I remember it all so clearly. Saigal saab would host these evening mehfils on his building’s terrace in Matunga for his film industry friends and neighbours. It was the city’s worst-kept secret. Music lovers would drop by. Or should I say gatecrash? That night, Saigal had wound up by midnight. That’s when your mother arrived, accompanied by her aunt I think, and was extremely disappointed that the mehfil was over.
OP Dutta
Film journalist Khalid Mohamed writes about late singer and actor KL Saigal.
Khalid Mohamed’s mother Zubeida. 
(Photo: Khalid Mohamed)

Dutta insisted that the story wasn’t an apocryphal one.

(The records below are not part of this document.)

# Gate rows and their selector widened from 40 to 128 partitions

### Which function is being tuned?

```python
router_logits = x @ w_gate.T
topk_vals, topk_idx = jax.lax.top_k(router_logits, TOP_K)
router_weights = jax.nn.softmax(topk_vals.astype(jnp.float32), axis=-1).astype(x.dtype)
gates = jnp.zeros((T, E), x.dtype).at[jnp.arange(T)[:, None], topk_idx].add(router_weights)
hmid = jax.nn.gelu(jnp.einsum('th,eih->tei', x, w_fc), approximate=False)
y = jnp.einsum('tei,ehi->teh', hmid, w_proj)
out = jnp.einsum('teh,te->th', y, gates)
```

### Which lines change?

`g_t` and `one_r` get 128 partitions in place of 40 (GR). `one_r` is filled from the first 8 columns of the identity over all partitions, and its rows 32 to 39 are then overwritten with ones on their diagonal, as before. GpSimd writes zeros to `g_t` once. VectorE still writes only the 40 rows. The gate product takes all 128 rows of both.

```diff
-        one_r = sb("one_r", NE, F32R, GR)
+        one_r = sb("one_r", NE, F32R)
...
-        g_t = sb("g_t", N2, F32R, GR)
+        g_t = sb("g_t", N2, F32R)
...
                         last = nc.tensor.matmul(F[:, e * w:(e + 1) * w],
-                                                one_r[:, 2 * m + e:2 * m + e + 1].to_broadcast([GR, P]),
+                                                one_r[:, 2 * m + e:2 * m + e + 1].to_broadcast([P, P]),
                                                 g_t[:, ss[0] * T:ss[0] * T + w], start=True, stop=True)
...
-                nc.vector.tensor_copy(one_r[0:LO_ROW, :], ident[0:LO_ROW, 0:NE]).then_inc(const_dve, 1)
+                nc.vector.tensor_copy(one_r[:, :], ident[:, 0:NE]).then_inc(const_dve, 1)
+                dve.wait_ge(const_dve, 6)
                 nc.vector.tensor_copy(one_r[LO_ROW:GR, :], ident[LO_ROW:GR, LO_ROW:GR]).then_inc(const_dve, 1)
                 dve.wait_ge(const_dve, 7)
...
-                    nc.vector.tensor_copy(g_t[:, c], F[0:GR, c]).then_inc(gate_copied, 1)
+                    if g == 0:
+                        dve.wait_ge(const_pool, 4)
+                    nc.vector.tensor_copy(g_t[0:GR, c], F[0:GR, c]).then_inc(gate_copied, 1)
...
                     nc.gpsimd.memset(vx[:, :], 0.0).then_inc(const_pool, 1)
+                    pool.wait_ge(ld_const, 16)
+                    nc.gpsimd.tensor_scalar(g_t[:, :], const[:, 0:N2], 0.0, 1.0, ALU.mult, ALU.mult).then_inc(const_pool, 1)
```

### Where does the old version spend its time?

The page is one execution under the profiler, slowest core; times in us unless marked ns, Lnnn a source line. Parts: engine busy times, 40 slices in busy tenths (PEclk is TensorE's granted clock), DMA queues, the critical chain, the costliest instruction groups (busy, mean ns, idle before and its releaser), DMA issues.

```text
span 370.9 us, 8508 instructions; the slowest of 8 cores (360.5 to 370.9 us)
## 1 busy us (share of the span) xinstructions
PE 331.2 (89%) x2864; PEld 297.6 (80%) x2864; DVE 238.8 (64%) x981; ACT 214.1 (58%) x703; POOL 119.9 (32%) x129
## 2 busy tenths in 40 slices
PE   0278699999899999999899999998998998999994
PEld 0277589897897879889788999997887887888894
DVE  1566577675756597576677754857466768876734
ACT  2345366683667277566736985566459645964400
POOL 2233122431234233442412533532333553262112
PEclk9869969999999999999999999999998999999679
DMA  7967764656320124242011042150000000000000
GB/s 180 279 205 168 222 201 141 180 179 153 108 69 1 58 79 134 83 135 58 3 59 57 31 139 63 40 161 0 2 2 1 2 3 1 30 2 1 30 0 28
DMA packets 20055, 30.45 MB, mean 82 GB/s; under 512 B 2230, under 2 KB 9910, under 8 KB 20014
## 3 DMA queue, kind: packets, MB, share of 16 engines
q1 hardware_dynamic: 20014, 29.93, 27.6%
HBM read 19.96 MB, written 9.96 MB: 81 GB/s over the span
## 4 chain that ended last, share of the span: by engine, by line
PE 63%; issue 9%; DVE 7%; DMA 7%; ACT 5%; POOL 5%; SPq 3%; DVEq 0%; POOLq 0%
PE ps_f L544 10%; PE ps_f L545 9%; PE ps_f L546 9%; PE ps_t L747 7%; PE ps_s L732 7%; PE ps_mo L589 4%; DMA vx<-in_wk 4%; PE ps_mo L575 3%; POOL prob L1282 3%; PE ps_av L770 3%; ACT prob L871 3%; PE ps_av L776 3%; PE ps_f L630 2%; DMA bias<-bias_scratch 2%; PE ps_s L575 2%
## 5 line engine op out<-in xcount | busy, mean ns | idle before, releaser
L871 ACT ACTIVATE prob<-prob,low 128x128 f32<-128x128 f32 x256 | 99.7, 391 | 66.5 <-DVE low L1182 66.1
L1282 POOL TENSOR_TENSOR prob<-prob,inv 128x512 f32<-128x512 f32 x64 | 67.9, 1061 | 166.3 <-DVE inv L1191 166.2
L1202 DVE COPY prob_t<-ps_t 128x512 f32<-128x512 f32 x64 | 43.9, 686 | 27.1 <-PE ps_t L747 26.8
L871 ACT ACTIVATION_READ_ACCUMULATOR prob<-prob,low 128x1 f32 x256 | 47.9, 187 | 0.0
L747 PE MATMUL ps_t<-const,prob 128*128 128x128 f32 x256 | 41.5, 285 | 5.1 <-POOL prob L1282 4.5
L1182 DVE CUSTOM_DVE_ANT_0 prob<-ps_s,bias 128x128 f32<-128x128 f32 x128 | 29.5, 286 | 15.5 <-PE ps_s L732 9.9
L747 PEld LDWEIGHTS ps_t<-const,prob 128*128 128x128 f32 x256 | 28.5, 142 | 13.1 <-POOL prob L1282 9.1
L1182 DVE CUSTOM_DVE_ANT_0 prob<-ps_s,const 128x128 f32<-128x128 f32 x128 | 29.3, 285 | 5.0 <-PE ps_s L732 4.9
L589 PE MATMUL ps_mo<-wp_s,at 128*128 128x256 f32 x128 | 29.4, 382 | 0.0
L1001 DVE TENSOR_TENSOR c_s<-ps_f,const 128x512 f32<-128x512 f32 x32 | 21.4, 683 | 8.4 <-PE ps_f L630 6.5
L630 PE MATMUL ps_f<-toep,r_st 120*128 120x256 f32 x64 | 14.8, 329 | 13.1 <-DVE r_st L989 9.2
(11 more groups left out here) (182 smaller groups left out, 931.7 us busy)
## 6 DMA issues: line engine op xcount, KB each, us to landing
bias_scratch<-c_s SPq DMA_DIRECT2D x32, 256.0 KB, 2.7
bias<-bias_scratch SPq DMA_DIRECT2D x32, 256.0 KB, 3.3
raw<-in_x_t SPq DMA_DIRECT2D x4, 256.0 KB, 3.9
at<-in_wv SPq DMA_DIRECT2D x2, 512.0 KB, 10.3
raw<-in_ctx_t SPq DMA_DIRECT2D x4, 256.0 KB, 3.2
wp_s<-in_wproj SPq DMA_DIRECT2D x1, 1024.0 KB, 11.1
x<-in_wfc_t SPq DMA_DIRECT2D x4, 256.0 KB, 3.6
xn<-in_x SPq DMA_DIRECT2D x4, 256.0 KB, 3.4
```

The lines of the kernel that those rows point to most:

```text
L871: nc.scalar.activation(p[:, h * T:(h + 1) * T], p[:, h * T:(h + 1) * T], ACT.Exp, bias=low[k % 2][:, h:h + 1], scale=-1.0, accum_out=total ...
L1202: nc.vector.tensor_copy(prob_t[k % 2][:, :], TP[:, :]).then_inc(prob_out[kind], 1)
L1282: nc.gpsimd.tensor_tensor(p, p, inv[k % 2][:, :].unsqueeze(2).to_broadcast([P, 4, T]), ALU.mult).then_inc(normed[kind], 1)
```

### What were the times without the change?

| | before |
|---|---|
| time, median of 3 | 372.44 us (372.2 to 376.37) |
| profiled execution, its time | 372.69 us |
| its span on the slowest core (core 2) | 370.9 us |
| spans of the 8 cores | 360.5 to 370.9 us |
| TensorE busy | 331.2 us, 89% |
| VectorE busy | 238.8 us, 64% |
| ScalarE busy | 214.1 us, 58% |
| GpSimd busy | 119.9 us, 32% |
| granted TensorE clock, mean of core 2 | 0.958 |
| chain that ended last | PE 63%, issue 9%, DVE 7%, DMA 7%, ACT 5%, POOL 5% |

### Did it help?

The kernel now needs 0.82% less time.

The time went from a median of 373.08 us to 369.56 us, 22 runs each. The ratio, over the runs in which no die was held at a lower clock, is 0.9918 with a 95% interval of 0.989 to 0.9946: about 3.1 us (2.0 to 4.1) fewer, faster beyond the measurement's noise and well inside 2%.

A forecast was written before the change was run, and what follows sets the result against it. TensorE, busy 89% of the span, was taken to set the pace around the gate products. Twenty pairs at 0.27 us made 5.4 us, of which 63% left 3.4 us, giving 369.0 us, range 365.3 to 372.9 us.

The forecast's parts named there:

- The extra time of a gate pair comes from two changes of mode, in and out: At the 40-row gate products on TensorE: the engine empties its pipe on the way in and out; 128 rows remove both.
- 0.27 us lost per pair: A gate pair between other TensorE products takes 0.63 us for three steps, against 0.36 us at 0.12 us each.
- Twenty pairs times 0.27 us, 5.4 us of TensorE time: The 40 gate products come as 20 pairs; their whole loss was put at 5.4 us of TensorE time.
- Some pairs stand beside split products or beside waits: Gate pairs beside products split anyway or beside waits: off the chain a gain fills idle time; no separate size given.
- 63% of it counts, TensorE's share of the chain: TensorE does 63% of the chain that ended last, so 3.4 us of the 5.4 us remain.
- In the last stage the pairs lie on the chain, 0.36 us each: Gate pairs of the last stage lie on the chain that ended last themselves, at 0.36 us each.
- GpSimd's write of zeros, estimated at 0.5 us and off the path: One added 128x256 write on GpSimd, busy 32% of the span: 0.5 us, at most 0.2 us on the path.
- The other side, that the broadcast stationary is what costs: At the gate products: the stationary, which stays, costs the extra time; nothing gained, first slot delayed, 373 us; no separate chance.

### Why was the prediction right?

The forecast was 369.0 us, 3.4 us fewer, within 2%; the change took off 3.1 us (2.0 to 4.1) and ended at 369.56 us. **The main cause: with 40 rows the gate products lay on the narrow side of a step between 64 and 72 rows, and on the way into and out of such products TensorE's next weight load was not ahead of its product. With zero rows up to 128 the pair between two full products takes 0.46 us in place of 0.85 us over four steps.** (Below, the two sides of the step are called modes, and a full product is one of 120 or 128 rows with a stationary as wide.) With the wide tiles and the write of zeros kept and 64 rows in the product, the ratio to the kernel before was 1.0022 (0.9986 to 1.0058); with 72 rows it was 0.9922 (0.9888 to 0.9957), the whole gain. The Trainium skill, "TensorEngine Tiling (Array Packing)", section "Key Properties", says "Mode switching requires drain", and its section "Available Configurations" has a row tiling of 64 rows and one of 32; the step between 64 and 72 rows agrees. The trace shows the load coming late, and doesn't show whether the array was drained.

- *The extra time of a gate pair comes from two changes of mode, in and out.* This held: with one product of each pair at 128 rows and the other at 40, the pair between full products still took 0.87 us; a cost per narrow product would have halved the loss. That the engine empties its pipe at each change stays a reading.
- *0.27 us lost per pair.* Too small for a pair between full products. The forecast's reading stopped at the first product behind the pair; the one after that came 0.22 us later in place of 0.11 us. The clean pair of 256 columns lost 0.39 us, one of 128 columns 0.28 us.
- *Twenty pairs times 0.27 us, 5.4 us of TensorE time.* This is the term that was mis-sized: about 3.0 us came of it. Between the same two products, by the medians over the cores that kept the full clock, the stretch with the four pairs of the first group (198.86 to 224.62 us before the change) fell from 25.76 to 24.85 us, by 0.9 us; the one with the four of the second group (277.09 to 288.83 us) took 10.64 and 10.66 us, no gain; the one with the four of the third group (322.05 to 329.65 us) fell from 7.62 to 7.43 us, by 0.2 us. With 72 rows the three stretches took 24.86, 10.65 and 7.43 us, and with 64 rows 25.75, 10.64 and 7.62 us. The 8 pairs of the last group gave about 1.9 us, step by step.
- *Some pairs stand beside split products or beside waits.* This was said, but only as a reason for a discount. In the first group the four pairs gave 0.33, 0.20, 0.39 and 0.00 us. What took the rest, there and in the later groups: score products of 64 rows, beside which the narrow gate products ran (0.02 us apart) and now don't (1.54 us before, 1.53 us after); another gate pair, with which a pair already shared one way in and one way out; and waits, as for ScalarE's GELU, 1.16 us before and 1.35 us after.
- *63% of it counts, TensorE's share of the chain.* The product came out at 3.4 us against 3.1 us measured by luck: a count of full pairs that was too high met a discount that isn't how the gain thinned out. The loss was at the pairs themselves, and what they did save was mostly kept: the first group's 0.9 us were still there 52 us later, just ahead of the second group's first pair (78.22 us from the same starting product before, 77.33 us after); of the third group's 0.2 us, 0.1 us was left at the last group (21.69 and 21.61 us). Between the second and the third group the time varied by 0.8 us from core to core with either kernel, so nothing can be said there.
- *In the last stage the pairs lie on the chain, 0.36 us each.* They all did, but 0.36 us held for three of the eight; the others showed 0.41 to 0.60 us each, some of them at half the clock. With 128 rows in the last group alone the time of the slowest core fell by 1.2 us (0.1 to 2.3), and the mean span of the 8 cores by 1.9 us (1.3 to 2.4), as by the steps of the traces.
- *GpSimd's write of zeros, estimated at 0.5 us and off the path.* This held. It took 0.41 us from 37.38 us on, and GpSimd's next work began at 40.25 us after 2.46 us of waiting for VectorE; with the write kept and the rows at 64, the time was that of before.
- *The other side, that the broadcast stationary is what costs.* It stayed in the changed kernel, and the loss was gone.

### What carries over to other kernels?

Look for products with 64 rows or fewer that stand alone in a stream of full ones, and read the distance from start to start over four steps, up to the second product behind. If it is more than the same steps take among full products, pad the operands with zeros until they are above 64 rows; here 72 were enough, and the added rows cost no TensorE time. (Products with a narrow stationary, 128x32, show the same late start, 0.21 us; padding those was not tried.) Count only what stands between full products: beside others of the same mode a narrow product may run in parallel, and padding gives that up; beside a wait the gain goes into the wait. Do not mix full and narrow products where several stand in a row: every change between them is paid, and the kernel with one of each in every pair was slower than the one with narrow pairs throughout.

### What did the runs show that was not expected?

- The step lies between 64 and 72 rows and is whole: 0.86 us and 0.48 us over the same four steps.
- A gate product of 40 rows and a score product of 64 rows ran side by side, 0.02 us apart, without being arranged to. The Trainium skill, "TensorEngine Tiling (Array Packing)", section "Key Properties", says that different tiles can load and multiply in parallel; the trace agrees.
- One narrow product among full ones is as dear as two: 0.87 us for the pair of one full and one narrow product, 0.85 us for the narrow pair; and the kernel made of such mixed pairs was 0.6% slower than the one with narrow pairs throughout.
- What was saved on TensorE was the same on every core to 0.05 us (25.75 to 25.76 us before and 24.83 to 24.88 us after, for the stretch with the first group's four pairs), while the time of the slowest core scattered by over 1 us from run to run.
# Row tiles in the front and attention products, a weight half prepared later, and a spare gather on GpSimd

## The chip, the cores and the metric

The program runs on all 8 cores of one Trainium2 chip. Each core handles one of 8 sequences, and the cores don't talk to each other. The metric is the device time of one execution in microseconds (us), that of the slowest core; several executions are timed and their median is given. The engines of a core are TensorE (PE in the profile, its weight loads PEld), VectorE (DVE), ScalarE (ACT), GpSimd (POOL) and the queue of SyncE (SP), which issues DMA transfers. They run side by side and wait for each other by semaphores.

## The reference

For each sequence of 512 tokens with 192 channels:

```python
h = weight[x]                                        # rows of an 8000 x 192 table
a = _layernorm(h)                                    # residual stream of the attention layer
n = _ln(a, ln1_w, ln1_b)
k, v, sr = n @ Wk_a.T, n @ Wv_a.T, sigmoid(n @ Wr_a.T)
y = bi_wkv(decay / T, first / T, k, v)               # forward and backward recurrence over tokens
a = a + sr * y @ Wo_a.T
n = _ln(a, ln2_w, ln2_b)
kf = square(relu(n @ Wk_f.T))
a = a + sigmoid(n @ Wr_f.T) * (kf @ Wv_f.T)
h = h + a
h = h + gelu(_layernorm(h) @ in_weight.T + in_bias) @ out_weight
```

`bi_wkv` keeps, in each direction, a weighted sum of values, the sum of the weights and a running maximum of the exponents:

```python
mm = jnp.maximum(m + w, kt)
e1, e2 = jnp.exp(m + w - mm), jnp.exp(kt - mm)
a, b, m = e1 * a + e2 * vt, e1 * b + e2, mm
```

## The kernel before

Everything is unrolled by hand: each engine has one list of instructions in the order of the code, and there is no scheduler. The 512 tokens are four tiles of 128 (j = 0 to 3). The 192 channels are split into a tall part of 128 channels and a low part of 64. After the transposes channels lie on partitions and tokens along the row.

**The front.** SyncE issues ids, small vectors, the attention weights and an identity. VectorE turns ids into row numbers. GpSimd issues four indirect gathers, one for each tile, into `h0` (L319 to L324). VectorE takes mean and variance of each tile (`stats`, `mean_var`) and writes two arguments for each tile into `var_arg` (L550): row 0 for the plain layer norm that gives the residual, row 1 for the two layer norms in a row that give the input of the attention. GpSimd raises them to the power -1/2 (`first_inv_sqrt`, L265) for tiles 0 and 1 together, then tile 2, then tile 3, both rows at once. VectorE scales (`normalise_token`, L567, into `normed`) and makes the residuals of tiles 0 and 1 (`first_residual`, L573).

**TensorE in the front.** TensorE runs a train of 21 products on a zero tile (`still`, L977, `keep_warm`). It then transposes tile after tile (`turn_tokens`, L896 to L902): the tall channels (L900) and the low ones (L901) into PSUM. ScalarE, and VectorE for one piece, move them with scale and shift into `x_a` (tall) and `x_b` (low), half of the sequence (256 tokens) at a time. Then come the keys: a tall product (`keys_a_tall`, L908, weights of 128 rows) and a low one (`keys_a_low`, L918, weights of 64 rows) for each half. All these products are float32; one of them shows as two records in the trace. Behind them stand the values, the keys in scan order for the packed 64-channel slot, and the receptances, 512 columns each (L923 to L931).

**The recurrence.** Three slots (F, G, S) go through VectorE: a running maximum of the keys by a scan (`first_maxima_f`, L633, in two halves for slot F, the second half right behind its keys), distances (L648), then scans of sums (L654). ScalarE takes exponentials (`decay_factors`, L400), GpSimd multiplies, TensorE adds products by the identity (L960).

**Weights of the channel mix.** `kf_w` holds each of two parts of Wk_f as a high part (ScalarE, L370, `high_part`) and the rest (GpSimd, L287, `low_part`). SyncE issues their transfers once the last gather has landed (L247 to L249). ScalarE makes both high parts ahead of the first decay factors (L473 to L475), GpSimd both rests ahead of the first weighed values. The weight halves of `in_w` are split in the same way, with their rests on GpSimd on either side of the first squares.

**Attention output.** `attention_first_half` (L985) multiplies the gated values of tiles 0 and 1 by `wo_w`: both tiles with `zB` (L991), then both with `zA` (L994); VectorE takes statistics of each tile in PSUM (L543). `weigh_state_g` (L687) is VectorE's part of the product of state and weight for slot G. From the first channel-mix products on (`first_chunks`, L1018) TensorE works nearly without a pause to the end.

Zubeida strode up to Saigal and demanded that he dedicate a song to her. Saigal saab declined. Then although he had downed quite a few glasses of whisky, he looked at her, his eyes lit up. A ladies man to the core, he complimented her,‘You’re beautiful’ and asked her if she would sing along with him. She smiled, ‘Of course.’ They had all of us entranced for hours with the ghazals and geets they sung in tandem.
O P Dutta

I thanked OP Dutta for the anecdote, perhaps I could expand it into a short story some day, but it slipped through the cracks – till I was reminded of those mehfils by retired colonel Kamlesh Puri’s book Madan Puri: My Father the Villain.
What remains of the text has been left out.